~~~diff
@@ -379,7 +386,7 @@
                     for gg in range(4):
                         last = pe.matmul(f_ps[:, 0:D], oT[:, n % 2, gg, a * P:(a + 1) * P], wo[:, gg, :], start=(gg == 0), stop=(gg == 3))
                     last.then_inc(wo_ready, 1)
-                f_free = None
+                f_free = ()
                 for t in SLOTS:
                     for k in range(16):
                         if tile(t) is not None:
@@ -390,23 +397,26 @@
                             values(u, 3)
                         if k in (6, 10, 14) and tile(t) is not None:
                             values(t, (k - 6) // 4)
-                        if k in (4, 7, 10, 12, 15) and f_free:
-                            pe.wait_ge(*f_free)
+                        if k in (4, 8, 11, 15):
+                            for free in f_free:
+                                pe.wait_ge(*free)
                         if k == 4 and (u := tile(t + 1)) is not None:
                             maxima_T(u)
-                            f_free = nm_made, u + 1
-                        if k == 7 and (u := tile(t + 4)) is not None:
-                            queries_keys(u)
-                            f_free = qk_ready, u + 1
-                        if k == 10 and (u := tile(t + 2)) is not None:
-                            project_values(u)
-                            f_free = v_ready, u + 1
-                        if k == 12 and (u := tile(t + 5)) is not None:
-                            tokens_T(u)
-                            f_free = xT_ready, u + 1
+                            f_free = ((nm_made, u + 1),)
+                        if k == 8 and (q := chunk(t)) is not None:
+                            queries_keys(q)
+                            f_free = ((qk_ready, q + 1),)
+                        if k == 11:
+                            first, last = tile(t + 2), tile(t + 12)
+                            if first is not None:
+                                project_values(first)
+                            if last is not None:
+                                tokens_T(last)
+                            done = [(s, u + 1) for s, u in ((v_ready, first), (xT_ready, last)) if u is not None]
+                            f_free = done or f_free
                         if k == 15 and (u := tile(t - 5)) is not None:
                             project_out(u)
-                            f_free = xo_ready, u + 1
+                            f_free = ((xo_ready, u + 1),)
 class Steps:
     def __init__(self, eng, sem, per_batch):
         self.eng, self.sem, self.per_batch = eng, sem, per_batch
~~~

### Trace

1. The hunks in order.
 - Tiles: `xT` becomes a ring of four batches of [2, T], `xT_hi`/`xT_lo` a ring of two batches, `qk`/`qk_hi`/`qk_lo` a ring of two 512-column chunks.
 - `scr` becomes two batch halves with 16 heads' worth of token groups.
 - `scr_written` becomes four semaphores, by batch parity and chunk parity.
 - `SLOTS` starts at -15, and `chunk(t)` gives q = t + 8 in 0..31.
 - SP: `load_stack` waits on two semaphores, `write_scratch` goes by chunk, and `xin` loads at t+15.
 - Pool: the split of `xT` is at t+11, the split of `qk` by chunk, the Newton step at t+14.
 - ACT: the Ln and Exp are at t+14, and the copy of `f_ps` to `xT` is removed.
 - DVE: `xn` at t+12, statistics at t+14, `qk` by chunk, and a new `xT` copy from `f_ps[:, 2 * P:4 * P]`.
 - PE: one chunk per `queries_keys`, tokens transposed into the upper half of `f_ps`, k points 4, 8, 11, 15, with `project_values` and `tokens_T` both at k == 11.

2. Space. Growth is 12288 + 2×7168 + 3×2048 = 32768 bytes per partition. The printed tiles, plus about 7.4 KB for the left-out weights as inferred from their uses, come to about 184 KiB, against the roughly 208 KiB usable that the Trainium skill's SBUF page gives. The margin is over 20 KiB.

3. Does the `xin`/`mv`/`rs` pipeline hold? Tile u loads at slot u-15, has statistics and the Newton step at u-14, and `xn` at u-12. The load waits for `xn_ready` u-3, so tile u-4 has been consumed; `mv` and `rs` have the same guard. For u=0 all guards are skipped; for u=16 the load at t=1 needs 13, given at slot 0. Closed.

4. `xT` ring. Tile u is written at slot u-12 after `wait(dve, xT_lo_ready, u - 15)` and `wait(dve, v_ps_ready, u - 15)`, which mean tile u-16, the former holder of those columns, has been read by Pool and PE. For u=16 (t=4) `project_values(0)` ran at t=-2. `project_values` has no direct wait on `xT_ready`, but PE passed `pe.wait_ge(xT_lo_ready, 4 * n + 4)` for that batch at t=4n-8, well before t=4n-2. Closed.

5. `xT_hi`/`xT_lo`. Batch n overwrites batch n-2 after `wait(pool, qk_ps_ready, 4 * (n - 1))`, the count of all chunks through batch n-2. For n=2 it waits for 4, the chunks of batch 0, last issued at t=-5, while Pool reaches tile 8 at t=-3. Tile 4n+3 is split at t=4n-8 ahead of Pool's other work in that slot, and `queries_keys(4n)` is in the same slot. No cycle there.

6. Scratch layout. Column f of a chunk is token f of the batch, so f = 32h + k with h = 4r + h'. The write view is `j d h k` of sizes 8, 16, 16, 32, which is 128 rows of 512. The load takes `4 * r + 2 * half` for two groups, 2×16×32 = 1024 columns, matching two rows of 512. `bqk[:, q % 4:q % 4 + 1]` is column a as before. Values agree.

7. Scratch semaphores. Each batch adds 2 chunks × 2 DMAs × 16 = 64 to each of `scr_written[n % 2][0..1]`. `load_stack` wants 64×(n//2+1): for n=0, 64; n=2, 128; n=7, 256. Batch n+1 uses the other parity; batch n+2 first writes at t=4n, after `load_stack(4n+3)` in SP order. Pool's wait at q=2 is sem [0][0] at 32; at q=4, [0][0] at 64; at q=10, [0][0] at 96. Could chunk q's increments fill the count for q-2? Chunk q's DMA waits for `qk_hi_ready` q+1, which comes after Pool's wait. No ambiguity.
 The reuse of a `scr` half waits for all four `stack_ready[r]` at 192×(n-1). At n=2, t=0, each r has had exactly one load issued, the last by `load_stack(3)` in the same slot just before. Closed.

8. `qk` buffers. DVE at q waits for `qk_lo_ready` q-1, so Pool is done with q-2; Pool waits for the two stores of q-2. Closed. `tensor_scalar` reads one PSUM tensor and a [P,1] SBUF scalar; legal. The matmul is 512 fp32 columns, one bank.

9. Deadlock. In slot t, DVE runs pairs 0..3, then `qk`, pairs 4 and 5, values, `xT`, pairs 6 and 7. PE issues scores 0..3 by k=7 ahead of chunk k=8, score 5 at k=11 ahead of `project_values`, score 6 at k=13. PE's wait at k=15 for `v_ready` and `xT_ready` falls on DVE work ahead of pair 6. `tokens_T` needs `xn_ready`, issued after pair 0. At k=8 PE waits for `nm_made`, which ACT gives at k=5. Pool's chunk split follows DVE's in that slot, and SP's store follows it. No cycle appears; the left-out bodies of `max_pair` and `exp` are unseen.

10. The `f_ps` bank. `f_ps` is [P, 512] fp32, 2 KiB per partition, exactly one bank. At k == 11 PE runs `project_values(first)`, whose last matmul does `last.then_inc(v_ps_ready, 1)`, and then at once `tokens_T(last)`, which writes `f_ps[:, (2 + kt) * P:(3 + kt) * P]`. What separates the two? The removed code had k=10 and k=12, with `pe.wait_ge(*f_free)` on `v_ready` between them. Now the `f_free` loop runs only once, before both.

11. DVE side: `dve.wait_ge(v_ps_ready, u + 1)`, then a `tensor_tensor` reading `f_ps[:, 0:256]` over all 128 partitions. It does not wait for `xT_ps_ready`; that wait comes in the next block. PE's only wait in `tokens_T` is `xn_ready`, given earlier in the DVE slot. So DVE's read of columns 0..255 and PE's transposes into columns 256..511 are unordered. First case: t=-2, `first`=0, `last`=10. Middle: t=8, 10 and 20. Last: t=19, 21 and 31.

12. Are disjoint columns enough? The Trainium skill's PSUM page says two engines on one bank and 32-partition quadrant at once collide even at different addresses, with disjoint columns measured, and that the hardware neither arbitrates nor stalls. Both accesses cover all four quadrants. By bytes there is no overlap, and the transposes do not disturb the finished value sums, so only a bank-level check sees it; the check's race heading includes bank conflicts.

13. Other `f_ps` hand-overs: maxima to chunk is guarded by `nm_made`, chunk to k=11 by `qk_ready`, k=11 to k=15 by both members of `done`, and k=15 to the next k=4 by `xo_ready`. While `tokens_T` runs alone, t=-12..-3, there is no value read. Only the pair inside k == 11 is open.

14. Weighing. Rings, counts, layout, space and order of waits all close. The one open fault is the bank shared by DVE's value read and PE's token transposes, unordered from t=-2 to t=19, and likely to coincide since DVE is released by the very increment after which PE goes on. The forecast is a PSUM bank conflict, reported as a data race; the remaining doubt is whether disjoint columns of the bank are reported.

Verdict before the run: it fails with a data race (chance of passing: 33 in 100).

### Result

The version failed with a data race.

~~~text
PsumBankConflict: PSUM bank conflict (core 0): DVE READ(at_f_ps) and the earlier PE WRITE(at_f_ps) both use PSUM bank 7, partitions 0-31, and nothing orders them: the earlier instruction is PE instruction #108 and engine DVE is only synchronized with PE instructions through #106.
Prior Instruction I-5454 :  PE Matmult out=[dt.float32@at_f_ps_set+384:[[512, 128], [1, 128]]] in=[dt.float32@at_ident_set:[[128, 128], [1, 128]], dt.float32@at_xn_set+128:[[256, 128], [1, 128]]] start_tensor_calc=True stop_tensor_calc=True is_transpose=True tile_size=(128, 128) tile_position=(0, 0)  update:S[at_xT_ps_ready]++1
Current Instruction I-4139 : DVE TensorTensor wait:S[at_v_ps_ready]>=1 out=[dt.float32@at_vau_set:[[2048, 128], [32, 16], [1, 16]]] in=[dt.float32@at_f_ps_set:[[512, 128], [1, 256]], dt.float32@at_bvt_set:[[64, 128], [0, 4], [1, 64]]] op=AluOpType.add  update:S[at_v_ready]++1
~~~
# # # # #
From the records above, return each line where "ahead" occurs.

5. `xT_hi`/`xT_lo`. Batch n overwrites batch n-2 after `wait(pool, qk_ps_ready, 4 * (n - 1))`, the count of all chunks through batch n-2. For n=2 it waits for 4, the chunks of batch 0, last issued at t=-5, while Pool reaches tile 8 at t=-3. Tile 4n+3 is split at t=4n-8 ahead of Pool's other work in that slot, and `queries_keys(4n)` is in the same slot. No cycle there.
9. Deadlock. In slot t, DVE runs pairs 0..3, then `qk`, pairs 4 and 5, values, `xT`, pairs 6 and 7. PE issues scores 0..3 by k=7 ahead of chunk k=8, score 5 at k=11 ahead of `project_values`, score 6 at k=13. PE's wait at k=15 for `v_ready` and `xT_ready` falls on DVE work ahead of pair 6. `tokens_T` needs `xn_ready`, issued after pair 0. At k=8 PE waits for `nm_made`, which ACT gives at k=5. Pool's chunk split follows DVE's in that slot, and SP's store follows it. No cycle appears; the left-out bodies of `max_pair` and `exp` are unseen.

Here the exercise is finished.